Der Negroamaro ist eine der wichtigsten Rebsorten Apuliens; er wurde hier bereits im 19. Jahrhundert erwähnt. Gut möglich, dass er sogar schon früher angebaut wurde, das legen zumindest seine zahlreichen lokalen Synonyme nahe: Abruzzese, Albese, Jonico, Purcinara usw. Sein Name bedeutet «bitterer Schwarzer», ein Hinweis auf seine organoleptischen Charakteristiken. Die genetische Analyse konnte keinen direkten Verwandten aufspüren, auch nicht den griechischen Xinomavro, zu dem ihm bisweilen eine enge Verbindung nachgesagt wird. Der Negroamaro ist also ein Waisenkind. Dafür hat man entdeckt, dass er sich auf natürliche Weise mit der Malvasia Bianca Lunga gekreuzt hat, um die Malvasia Nera di Brindisi hervorzubringen.

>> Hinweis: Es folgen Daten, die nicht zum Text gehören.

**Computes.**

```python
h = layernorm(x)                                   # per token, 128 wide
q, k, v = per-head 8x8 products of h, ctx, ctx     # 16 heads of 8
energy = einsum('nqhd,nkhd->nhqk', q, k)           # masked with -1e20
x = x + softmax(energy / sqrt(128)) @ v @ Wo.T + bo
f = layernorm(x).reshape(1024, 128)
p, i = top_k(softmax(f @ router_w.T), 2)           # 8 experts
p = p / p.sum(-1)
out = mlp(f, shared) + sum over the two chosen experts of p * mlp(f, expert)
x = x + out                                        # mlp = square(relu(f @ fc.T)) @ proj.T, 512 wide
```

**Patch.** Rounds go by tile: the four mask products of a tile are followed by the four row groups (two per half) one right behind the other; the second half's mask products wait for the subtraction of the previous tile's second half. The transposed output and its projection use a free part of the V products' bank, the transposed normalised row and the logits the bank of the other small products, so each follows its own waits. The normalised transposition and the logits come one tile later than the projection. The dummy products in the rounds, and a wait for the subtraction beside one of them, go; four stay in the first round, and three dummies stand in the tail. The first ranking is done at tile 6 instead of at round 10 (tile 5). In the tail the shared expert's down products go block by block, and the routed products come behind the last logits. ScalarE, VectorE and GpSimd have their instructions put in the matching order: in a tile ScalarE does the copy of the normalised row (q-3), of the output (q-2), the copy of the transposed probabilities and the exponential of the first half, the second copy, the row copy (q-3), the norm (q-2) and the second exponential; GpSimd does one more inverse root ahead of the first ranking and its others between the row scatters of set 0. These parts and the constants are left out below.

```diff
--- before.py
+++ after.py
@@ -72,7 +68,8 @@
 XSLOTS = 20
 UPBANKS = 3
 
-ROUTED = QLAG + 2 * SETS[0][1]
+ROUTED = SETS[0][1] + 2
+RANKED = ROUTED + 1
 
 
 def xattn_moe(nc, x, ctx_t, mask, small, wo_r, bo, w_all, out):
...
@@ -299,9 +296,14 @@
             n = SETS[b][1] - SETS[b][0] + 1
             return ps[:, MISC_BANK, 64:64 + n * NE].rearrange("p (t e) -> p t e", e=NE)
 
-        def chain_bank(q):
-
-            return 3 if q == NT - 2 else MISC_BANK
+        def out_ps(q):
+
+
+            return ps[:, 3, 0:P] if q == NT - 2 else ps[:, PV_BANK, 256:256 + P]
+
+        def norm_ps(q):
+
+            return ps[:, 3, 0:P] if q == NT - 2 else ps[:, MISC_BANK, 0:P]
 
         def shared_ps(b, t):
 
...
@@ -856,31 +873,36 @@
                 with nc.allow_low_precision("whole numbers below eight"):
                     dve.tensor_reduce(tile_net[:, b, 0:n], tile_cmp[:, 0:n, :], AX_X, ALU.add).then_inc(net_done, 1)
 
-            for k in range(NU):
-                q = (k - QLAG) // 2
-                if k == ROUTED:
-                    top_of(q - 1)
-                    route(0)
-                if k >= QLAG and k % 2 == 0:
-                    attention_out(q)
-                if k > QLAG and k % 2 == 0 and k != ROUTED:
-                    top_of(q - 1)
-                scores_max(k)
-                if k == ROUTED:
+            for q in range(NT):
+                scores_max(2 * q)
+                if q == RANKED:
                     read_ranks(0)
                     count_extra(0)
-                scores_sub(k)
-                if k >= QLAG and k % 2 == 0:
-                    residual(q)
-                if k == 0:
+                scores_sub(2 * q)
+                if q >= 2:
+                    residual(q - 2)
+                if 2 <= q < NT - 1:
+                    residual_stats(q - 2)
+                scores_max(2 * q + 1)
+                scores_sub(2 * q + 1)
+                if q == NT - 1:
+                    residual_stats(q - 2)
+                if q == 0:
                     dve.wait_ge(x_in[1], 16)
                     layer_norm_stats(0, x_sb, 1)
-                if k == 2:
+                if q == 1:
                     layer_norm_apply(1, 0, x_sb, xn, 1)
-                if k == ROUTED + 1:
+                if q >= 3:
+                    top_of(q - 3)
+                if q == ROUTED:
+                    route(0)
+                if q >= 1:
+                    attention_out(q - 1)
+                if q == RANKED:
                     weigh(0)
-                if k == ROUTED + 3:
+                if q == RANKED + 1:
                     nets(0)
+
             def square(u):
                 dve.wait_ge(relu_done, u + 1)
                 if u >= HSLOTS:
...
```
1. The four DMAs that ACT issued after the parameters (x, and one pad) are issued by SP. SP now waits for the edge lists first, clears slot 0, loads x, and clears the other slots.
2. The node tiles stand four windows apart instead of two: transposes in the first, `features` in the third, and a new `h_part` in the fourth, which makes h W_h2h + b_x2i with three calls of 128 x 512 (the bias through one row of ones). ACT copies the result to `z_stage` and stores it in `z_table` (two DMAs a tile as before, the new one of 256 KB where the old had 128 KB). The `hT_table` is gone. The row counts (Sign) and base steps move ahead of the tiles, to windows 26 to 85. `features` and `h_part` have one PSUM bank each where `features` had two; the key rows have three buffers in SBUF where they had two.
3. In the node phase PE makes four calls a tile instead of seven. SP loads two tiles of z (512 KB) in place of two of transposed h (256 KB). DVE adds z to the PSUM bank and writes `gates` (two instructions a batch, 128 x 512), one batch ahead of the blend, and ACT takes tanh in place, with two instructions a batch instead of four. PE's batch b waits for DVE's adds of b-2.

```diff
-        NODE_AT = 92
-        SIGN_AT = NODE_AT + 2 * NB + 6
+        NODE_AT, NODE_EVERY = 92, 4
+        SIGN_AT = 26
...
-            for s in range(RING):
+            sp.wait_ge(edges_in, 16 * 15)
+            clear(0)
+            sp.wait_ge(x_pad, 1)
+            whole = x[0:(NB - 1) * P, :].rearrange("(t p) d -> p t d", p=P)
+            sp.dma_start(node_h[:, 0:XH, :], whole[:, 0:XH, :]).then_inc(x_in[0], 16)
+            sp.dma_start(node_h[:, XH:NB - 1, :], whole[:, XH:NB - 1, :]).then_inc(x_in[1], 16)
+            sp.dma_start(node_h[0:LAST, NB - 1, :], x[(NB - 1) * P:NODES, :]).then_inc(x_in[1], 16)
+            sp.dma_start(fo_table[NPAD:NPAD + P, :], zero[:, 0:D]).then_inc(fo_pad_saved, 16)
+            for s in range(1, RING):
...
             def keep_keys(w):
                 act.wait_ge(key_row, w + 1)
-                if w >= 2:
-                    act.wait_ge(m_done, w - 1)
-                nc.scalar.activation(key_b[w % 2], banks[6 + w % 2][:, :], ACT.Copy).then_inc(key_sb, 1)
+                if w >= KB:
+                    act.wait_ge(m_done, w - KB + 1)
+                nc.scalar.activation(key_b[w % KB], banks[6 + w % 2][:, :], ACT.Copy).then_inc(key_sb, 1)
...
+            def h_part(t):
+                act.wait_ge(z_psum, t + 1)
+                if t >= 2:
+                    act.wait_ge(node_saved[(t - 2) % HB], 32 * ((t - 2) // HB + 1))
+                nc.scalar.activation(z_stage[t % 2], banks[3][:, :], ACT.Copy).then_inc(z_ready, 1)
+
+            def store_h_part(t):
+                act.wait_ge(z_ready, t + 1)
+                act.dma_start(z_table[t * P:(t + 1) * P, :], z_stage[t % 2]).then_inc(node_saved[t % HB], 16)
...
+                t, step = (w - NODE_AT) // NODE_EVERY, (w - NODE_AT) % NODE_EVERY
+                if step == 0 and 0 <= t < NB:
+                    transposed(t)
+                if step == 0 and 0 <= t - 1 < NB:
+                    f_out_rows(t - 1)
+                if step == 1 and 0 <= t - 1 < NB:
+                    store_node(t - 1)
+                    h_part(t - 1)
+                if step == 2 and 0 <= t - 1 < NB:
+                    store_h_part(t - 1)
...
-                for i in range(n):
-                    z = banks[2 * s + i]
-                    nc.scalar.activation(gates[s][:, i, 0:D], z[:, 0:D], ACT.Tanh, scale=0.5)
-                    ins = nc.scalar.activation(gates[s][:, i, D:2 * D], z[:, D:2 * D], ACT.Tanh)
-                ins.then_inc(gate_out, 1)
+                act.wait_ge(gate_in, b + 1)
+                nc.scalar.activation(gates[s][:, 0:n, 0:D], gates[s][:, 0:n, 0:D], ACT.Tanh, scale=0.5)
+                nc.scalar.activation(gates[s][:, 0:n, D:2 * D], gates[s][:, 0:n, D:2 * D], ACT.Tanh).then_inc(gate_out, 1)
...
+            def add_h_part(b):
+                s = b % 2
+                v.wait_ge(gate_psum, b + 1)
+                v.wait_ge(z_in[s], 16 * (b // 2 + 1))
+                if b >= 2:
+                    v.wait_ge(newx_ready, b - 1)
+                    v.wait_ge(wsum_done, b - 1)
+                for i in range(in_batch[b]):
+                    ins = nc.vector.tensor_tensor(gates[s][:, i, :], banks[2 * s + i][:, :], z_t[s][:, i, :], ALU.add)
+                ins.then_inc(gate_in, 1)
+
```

Der Negroamaro bedeckt heute eine Fläche von rund 12’000 Hektar in Apulien, hauptsächlich in den Provinzen Lecce und Brindisi, wo er einen rassigen, charaktervollen Wein mit samtig weichen Tanninen und einem leicht bitteren, trockenen Nachhall ergibt.

Susumaniello

SusumanielloDer Susumaniello ist eine rare Rebsorte aus der Provinz Brindisi. Sein Name könnte vom Wort «somarello» (Esel) stammen, ein Hinweis auf die schwere Last, welche diese Rebstöcke tragen können, vor allem, wenn sie jung sind.

Der kürzlich durchgeführte DNA-Test hat ergeben, dass der Susumaniello das natürliche Kind des Sangiovese ist. Er ist eine absolute Rarität, wird nur auf 50 Hektar kultiviert und in der Regel in Assemblagen mit anderen lokalen Rebsorten wie Malvasia Nera di Brindisi oder Negroamaro verwendet.